ラベンダーと星空の約束+α
月岡流星、夏の一日
◇◇◇
[side 流星]
月岡の姓を名乗り始め、三年が経つ。
今年の夏もラベンダーは美しく咲き誇り、紫色の海原に、優しい香りが立ち込める。
その中で、忙しくも楽しい毎日が展開されている。
これから話すのはそんな夏の日常。
月岡家にすっかり溶け込んだ俺の、幸せで大切な夏の一日。
―――――……
A.M. 7:00
「流星ー!朝だよー!
起きてー!」
階段下から聞こえる、紫のモーニングコールで目が覚める。
欠伸(アクビ)を一つ。
カーテンを開けると、夏の強い陽射しに、目を細めた。
着替えをして顔を洗い、リビングに入ると、ふんわり朝食のいい匂いが漂っている。
月岡家の朝食はボリュームがある。
観光シーズンの昼食は、お握りやサンドイッチなど、手軽に短時間で食べられる物になるから、その分朝にしっかり食べる。
お義母さんが、家族5人分の茶碗にご飯をよそっていた。
紫は去年の誕生日に大樹から貰った、変なイラストのエプロンを着て、ガスレンジの前でだし巻き玉子を焼いていた。
綺麗にくるくると巻かれた卵焼き。
だしと醤油の香りが食欲をそそる。
四角いフライパンからまな板に移され、彼女が包丁を入れると、
木の年輪の様な綺麗な切れ目から、ふんわりといい匂いの湯気が立ち上った。
それを見て、俺の腹がグゥと鳴る。
「うまそ。
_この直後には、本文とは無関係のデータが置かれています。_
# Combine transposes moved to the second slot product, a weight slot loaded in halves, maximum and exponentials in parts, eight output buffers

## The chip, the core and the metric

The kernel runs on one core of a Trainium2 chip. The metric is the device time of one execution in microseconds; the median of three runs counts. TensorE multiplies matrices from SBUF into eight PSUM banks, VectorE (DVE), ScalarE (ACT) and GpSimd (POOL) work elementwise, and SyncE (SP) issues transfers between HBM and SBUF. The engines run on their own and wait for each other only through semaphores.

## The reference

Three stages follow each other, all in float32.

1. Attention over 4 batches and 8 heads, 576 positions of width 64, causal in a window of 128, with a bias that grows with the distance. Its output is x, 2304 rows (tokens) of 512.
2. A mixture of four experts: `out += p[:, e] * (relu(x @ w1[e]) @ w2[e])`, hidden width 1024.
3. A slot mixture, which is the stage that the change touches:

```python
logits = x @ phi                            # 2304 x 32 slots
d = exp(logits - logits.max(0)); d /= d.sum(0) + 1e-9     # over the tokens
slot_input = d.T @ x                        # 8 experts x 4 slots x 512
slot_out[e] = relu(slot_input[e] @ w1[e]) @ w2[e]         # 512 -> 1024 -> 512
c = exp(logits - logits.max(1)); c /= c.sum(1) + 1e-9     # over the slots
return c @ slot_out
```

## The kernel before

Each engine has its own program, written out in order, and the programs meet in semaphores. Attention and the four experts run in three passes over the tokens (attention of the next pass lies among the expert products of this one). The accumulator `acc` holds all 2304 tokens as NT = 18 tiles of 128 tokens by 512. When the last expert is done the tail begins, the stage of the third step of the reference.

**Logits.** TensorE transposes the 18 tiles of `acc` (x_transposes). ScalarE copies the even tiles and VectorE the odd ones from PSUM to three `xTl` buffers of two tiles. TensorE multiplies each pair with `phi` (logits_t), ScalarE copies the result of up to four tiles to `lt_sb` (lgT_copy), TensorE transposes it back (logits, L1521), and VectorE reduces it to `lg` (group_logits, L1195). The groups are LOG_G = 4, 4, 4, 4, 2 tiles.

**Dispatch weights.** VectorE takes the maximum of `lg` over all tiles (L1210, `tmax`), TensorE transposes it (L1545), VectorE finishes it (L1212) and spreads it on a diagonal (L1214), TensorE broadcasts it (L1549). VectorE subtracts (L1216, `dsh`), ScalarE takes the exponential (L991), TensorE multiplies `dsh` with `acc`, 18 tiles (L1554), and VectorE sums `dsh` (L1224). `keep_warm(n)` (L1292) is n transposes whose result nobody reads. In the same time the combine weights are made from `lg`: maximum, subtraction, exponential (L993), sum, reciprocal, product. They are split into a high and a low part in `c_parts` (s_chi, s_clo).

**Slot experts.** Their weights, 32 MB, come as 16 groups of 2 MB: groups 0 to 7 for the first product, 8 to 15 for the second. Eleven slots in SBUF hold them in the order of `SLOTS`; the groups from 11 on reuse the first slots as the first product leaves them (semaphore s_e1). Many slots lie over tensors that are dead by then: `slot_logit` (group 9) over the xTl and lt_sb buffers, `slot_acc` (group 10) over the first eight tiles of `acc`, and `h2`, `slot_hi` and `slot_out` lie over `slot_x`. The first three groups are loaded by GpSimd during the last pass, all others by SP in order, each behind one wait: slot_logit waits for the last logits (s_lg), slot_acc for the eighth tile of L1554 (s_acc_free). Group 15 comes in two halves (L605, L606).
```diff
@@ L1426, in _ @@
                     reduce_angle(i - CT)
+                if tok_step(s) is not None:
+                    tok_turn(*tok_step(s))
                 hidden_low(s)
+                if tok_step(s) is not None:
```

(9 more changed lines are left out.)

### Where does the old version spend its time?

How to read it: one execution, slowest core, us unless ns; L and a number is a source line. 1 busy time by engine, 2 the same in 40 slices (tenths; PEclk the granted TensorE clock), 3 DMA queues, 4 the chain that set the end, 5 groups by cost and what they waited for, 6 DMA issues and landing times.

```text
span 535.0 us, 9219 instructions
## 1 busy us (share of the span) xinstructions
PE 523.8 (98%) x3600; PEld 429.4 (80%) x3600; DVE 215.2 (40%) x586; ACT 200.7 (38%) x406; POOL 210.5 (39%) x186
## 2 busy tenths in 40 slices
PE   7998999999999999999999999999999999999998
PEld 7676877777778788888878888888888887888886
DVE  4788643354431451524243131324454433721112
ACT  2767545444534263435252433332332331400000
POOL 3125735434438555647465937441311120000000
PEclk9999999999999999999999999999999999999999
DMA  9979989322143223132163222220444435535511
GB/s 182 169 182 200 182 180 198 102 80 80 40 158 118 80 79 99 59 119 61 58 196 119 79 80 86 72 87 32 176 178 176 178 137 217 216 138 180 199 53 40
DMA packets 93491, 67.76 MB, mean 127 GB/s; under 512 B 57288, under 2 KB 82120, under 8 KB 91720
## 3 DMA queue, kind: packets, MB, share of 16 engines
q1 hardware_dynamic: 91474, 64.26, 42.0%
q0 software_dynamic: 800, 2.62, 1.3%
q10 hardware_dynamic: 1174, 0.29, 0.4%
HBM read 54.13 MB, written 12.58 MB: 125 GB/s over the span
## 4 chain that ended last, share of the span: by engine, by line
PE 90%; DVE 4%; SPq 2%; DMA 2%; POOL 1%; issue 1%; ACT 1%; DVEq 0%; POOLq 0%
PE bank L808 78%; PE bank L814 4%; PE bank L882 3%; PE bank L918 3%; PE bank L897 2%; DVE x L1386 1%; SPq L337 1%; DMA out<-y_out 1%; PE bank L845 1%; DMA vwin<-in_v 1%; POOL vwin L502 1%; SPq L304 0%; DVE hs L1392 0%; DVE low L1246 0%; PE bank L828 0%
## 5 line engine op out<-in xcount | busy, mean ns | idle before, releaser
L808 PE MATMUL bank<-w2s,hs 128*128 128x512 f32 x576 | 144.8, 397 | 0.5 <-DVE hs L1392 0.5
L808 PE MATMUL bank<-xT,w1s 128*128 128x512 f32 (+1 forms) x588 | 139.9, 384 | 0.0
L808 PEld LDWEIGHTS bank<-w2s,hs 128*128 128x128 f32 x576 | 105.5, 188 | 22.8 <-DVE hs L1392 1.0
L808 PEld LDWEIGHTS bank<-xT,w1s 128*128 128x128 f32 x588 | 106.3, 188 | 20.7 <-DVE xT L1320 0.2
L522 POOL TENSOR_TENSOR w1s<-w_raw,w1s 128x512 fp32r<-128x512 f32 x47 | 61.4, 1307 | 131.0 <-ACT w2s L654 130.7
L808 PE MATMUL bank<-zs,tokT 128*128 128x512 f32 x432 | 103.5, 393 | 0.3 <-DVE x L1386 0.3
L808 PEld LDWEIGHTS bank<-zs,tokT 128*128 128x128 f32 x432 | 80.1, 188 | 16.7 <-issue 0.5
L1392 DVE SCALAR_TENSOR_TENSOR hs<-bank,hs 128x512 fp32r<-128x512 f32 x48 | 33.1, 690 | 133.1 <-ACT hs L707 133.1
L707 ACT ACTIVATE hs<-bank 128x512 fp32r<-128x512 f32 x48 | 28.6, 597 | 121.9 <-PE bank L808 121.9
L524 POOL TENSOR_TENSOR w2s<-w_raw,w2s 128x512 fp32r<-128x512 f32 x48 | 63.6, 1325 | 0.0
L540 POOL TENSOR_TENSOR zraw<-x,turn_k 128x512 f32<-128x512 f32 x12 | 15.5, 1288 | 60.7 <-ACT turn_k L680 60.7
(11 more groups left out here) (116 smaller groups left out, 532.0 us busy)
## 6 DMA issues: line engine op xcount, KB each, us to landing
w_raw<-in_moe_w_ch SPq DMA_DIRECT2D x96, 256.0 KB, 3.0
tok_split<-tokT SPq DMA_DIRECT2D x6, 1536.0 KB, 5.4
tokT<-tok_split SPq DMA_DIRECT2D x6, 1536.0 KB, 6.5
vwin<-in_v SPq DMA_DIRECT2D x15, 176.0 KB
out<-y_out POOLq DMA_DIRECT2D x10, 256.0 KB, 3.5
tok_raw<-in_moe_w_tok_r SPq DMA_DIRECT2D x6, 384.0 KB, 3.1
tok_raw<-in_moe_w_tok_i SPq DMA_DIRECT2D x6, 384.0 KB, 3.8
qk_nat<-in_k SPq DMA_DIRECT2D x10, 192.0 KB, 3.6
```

つまみ食いしたい。
あ〜ん」
後ろから紫に抱き着き、口を開ける。
「えっ?出来立てだから熱いよ?大丈夫?」
彼女はフーフー息を吹き掛け、形ばかりに冷ましてから、一切れ俺の口に入れてくれた。
優しい味に、自然と笑みがこぼれる。
やっぱ、紫の作るだし巻き玉子は最高だ。
その時、俺達の頭にコンッコンッと、結構痛いお玉の打撃が降ってくる。
「痛っ!
お母さん、お玉は止めてよ。本気で痛い」
「あんた達が悪いんでしょ?
朝っぱらから、イチャつかない。
流星、キッチンに3人は狭いんだよ。邪魔。味噌汁がよそえない。